ダブル チェンジ 第11話
- 覚醒の光 -
「約束は、守れているのかしら。」
「たぶん、ね。」
「これまでのところ、とてもそうとは言えないわ。」
「シンジ君の家出のことを言ってるのかい?」
「それもあるわ。あなたがちゃんとフォローすれば、あんなことはなかった筈。」
「すぐに帰ってくると、わかっていたからね。」
「それは、結果にすぎないわ。碇君がしばらくふさぎ込んでいたのは事実でしょう?」
「でも、あのことがきっかけで、新しい友人もできた。」
「詭弁だわ。」
そういうレイに対して、カヲルは笑みを浮かべてかぶりを振っった。
「事実だよ。アスカともうまくやっているみたいだし。
もう、ぼくたちは、彼には必要ないのかも知れない。
刻の歯車はたしかに変わり、異なる結末へと動き始めているのだから。」
「わたしは、そうは思っていない。」
夕暮れの街かどの、覗いた喫茶店で、あたしはその二人を見かけた。
カヲルと、蒼い髪の少女が、テーブルを挟んで何か話をしていた。
綺麗な子だ。
どこかで見かけた気もする。
あたしたちと同じ、第一中学の制服を着ているが、あんな子いただろうか。
ひょっとして、転校生?
それにしても、あんな子をナンパするなんて、カヲルの奴も隅に置けないと思った。
シンジ一筋じゃなかったんだ。
ひょっとして、以前言っていた”生き延びてどうしても会いたい人”というのは彼女のことだろうか。
だったらまあ唯一の例外として、カヲルが女の子と話していることも納得できる。
でも、それにしてはあまり楽しそうにしていないのが気にかかる。
それとも、血縁者か何かだろうか。
いろんなことが頭に浮かんだが、あまりまじまじと見て、あたしのことが見つかるとお互いにあとで気拙い
だろうと思って、そうそうに窓際からあたしは離れた。
明日は、浅間山の使徒の捕獲に出掛けなければならない。
ダイビングを担当しているカヲルにとっては、命を落とす可能性もある危険な任務だ。
(何の話をしているのか知らないが、ここは二人の邪魔をしないでおこう。)
あたしはそう思って、シンジに頼まれた夕食の食材の買い出しに戻ることにした。
…それにしても、この胸の奥にある、チクリとした痛みは何だろう。
ひょっとして、カヲルが他の女の子と話している姿を見たからだろうか?
まさか、ね。
翌日の午後、あたしたちはそれぞれのエヴァとともに、浅間山の火口に集合した。
零号機のみ、”D型装備”とやらにその身が包まれていた。
耐熱、耐圧装備というから、どんなものかと思っていたら、なんのことはない、エヴァ用の潜水服だった。
それにしても、カッコ悪い。
あたしは、希望者を募られたときに手をあげなくてよかったと思った。
『この命、人類の存続のために使えるなら、安いものですから』
カヲルはそう言って応諾していたが、あたしだったらこんな不格好な装備で殉職するのは真っ平御免だ。
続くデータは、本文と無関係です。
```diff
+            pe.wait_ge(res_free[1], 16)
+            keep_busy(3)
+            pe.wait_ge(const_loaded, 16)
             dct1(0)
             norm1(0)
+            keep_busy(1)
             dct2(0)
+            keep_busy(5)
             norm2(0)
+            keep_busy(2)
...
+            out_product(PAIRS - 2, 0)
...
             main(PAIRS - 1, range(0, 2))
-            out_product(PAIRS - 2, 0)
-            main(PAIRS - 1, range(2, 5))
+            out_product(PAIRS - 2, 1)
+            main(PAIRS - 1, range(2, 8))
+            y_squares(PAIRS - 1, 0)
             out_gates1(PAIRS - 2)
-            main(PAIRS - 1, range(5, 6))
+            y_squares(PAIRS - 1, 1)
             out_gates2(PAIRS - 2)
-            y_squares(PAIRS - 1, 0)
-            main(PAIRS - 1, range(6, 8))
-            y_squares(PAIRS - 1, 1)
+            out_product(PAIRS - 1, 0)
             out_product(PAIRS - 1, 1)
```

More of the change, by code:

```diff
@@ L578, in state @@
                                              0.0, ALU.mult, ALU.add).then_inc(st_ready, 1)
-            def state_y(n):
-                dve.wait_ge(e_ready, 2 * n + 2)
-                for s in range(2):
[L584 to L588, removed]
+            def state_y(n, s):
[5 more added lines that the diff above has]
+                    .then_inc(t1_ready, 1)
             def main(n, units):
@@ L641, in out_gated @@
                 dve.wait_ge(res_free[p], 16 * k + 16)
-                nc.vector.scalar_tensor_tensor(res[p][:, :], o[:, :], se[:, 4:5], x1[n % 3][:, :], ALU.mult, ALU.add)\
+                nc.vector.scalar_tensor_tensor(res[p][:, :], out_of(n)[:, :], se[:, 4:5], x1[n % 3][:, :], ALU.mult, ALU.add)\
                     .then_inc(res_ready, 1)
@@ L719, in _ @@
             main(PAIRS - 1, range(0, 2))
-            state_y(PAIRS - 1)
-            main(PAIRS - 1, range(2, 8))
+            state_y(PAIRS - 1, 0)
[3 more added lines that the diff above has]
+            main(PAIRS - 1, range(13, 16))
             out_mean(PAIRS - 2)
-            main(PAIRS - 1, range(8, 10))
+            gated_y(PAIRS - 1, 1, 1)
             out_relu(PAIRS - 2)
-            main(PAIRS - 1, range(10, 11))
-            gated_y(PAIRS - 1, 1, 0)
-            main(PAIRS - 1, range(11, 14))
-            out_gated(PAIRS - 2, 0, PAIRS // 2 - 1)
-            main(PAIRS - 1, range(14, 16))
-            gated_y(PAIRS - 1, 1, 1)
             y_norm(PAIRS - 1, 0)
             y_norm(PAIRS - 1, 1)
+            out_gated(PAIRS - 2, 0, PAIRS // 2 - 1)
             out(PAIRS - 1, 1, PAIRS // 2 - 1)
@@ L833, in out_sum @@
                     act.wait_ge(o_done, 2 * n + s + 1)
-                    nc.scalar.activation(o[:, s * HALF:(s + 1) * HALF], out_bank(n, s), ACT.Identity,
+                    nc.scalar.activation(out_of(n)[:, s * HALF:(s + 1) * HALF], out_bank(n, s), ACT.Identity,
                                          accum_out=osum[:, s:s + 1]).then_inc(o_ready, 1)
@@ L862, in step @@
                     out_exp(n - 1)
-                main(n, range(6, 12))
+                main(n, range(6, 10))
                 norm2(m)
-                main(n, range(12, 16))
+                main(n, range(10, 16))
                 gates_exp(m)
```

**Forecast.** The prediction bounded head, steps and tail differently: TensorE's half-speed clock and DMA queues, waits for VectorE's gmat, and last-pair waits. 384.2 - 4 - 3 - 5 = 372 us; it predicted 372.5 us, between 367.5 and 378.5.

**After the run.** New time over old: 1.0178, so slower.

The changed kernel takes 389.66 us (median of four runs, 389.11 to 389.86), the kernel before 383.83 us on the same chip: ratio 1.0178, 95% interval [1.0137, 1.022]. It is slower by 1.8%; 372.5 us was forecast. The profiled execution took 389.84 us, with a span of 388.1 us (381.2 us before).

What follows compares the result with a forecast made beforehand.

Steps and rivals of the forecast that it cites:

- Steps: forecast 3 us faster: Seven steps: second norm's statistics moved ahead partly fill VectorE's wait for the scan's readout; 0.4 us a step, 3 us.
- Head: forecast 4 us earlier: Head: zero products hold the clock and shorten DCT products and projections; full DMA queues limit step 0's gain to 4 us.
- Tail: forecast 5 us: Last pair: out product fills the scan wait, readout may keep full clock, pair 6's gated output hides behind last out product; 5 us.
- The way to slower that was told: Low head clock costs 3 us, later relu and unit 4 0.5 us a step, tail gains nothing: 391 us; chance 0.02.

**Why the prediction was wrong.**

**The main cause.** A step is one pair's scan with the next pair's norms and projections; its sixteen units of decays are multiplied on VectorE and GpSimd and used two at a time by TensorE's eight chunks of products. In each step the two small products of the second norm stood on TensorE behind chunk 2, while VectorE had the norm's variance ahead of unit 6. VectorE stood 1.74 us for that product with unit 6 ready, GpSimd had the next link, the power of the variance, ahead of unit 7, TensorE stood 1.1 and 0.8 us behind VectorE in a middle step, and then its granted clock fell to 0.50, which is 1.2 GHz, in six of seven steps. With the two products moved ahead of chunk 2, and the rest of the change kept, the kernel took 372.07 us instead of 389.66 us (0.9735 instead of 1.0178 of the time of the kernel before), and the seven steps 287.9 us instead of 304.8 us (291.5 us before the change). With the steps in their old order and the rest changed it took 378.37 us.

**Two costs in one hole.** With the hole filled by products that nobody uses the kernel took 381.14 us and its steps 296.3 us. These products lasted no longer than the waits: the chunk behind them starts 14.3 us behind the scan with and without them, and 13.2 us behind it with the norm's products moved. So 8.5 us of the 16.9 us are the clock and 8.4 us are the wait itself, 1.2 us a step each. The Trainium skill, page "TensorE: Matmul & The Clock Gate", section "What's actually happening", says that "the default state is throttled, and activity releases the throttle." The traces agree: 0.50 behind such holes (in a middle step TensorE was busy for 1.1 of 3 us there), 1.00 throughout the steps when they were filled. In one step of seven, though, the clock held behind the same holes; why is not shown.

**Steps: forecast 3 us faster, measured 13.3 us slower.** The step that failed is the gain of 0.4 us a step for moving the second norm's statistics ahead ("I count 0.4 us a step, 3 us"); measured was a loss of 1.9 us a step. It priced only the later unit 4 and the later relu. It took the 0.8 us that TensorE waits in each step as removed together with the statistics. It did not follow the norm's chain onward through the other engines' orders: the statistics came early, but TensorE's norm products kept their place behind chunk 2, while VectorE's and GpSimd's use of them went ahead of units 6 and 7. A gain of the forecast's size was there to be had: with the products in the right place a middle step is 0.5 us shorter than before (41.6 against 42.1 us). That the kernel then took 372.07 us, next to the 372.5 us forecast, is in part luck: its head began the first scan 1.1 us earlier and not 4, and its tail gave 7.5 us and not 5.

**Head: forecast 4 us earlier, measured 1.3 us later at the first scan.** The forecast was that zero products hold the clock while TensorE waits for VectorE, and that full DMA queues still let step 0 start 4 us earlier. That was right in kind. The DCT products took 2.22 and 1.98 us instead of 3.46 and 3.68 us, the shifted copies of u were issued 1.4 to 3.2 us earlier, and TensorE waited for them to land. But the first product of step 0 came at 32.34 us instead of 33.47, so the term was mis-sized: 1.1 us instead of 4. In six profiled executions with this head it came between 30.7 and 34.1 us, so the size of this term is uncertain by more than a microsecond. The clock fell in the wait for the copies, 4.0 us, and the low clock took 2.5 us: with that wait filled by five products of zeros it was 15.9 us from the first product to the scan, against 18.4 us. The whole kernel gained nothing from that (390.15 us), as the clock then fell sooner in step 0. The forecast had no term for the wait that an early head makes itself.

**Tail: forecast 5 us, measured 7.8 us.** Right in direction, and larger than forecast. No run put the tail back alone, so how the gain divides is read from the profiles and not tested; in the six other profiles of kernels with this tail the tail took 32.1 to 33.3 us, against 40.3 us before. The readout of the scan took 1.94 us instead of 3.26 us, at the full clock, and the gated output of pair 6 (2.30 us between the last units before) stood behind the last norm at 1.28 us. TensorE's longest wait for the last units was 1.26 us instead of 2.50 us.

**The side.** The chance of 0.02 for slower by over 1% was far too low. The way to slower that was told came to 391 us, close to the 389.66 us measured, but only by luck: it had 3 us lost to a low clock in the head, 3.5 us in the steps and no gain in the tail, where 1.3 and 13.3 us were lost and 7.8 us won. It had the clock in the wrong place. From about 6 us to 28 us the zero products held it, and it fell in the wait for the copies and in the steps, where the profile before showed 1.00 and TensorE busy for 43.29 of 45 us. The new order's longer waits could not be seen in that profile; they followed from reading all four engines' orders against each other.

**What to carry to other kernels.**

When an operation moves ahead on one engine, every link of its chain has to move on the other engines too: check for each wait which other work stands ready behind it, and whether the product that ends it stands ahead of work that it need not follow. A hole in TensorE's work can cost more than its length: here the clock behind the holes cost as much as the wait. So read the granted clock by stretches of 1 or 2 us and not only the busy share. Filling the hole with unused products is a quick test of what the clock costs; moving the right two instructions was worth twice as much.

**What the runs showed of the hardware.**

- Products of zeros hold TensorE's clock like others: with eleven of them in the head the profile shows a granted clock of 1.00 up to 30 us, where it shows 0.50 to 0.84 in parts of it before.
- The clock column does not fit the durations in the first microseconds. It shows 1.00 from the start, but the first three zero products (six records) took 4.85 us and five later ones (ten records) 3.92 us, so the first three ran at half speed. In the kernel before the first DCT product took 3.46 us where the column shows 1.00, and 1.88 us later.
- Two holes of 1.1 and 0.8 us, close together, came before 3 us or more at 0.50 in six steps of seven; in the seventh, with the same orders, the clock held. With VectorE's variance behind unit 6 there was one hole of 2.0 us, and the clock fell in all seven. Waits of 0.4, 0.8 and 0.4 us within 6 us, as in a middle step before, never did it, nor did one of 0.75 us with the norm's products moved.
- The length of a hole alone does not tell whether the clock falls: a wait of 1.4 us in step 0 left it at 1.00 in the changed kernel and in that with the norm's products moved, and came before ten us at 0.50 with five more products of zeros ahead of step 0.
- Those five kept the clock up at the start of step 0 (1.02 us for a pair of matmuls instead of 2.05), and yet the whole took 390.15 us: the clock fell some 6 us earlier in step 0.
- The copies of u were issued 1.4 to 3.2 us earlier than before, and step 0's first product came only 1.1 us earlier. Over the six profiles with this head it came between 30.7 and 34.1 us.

カヲルに与えられた耐熱仕様のプラグスーツというのが、またひどい代物だった。
手首のスイッチで、ノーマルモードから耐熱モードに切り替わるということだったが、リツコの指示で、
カヲルがスーツの動作確認をさせられるところをあたしは見た。
「な、なんだ、これ?」
さすがのカヲルも、驚いていた。
スーツがみるみる風船の様に膨らみ、それを着ているカヲルは相撲取りの様な有様になっていた。
「あ、あんたが立候補したんだからね。」
あまりの無様さに、あたしは嗤う気にもならなかった。
「いまさら、交替してくれと言ってもだめよ。」
あたしは、自分のスーツが”耐熱仕様”に変化したときの姿を思い浮かべてぞっとした。
なんだか、以前に一度、それを着たことがある様な気がする。
そんな訳あるはずないのに。
「別に、そんなことは言わないよ。」
カヲルは、スーツをノーマルモードに戻すとそう言った。
「なんだったら、ぼくが同乗してもいいよ、カヲル君。」
「シンジ君?」
「やっぱり、カヲル君一人でそんなことさせるわけには…。」
「ふふ、やさしいね、シンジ君は。でも、こういう役目は、ぼく一人の方がいいんだよ。」
「そんな…。」
「カヲル君の言うとおりよ、シンジ君。」
それまでシンジとカヲルのやりとりを聞いていたリツコが口を挟んだ。
「高温、高圧下で”複座プラグ”を使ってシンクロ率を上げるのは、生命維持の点で危険が多すぎるのよ。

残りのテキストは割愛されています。